原主的母親剛生下原主就過世了,原主母親過世後,原主的小姨余月兒便進入尚書府來照顧原主。沒想到,余月兒才照顧原主不到兩個月就和原主的父親互相看對眼,還懷上了一個孩子……
霍秋容上前抓著余月兒的胳膊搖晃,一臉不滿道:「娘!你怎麼還向著霍以柔啊!她都做出這種醜事了,你怎麼還想著幫她隱瞞啊!女兒說的的本來就沒有錯啊!」
余月兒裝作生氣地指責霍秋容,「秋容,你修要胡言亂語,你大姐是斷不會做出這樣的事。」
接著轉而厲聲對家丁道,「大小姐都說是刺客了,你們幾個沒聽到嗎?還不趕快把人給帶下去!」
見家丁將男子帶下去了,余月兒又拿出當家主母的氣勢,對著霍秋容身後議論紛紛的人道,「各位,今天我霍府進了刺客,現已經被擒拿,請各位出去不要亂說,以免壞了我霍府的名聲……」
霍以柔聞言心中暗嘆,這個余月兒手段還真是高明啊!
要是原主的話,肯定就被她給騙了,但她不是原主,她可不會那麼輕易就被余月兒的演技給騙到。

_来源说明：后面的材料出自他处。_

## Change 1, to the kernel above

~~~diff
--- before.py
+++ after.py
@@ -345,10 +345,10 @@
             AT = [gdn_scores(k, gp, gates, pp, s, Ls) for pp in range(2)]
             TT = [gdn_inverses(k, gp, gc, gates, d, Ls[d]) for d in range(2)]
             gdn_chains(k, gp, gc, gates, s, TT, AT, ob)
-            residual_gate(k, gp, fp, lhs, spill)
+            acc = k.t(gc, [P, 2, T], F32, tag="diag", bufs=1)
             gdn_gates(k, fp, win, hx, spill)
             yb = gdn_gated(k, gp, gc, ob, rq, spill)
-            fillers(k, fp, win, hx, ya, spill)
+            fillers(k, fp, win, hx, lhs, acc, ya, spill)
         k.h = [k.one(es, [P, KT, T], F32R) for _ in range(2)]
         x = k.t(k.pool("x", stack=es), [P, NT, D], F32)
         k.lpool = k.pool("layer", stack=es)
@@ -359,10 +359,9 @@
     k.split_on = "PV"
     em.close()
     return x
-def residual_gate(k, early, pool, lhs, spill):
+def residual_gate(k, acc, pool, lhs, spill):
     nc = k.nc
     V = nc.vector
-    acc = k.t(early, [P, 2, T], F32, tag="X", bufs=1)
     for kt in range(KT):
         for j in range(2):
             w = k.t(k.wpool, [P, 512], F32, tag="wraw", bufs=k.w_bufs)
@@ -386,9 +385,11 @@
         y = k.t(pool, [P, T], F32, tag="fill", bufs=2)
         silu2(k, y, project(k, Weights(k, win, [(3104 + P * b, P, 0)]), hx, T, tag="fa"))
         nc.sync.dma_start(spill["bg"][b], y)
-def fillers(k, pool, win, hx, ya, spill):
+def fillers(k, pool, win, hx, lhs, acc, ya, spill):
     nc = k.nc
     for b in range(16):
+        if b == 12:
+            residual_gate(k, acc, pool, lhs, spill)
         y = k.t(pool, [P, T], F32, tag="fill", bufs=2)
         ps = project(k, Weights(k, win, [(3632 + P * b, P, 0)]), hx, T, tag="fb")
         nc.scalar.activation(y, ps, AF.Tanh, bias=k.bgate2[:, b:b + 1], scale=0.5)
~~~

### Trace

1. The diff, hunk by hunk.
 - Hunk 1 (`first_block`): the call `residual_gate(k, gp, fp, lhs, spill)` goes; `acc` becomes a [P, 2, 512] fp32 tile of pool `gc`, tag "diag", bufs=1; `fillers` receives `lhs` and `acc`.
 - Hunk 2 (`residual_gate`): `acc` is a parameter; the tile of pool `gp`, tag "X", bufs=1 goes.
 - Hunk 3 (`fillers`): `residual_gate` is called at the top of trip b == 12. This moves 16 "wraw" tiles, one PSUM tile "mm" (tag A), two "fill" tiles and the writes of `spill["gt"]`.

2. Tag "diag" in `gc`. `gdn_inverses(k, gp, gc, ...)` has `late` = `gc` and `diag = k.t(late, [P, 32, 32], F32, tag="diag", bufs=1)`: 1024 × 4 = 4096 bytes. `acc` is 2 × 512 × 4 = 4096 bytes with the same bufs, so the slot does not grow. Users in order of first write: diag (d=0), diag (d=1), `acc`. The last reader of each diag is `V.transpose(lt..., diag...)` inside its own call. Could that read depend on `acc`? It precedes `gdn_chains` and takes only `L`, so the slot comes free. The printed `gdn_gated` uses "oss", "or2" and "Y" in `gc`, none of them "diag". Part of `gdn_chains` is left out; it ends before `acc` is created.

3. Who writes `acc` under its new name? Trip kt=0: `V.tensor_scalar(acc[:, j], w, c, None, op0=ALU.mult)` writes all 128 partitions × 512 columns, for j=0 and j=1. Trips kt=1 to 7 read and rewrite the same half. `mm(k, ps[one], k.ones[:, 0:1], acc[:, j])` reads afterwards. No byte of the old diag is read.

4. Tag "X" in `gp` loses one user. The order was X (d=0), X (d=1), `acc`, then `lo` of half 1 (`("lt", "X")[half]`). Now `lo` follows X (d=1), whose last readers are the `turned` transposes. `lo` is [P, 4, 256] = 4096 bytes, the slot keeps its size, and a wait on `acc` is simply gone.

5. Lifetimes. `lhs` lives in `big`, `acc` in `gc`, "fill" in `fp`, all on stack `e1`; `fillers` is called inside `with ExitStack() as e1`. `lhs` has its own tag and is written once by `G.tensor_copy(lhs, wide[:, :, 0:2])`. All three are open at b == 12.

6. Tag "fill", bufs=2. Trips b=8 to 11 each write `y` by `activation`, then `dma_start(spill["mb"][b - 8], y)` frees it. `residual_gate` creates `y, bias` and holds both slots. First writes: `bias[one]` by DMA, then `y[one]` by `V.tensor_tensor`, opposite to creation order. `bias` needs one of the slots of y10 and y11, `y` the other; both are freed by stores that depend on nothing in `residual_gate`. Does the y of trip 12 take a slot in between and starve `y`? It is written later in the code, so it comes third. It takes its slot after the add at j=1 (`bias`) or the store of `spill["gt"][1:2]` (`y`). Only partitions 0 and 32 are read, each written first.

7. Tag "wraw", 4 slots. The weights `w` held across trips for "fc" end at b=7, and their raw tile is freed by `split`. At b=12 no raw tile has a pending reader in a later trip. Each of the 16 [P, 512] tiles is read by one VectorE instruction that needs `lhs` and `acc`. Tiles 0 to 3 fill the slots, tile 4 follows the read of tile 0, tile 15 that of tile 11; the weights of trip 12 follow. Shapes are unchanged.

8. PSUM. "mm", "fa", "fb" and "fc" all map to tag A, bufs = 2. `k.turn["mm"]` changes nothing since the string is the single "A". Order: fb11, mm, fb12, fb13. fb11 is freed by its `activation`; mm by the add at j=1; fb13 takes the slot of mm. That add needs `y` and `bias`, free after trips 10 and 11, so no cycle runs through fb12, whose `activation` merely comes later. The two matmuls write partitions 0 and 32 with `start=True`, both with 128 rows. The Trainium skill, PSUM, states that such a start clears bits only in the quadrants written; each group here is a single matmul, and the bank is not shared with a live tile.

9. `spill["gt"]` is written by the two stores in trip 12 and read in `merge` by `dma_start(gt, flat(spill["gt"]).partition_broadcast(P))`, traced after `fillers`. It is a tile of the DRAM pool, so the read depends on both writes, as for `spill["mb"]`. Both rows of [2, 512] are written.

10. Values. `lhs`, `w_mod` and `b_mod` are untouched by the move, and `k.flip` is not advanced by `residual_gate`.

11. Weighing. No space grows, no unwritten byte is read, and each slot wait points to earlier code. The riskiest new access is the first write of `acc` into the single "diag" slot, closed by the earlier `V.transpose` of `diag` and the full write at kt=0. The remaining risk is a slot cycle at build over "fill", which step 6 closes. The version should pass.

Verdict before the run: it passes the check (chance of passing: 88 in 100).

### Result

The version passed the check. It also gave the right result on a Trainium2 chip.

雖然余月兒剛剛做的這些事看上去像是為她隱瞞的樣子。但她從原主的記憶里可以看出,余月兒根本就不是什麼好人。
雖然余月兒對原主非常的好,可以說是有求必應。但一個真正為孩子好的母親怎麼可能會一味的縱然自己的孩子。
原主不想讀書,余月兒便說女子無才便是德,慫恿原主不讀書。原主嫌累,不想學彈琴、學舞,余月兒便慫恿原主逃課不學。
不管原主做錯什麼事,余月兒從來都不會訓斥原主,只會處處幫原主隱瞞。但這種隱瞞從來都沒有用,因為每次都能被人知道。
可以說,原主變成現在這個囂張跋扈、粗魯無知、目不識丁的樣子,余月兒功不可沒。
見眾人走後,余月兒轉而用恨鐵不成鋼地看向了床上坐著的衣衫不整的霍以柔,「柔兒,你平日裡在外面胡鬧些也就算了,現在怎的還把人帶到房間裡來。你這讓母親怎麼幫你隱瞞啊!」
霍以柔一臉無辜地看向余月兒的臉,「小姨,你幫我隱瞞了什麼,我做錯了什麼事,需要你來隱瞞嗎?」
余月兒詫異地看向霍以柔,這個賤人從來都是叫她做母親的,現在居然故意叫她做小姨,不就是為了提醒她,她是因為勾引了自己的姐夫,才坐上這尚書夫人的位置嗎?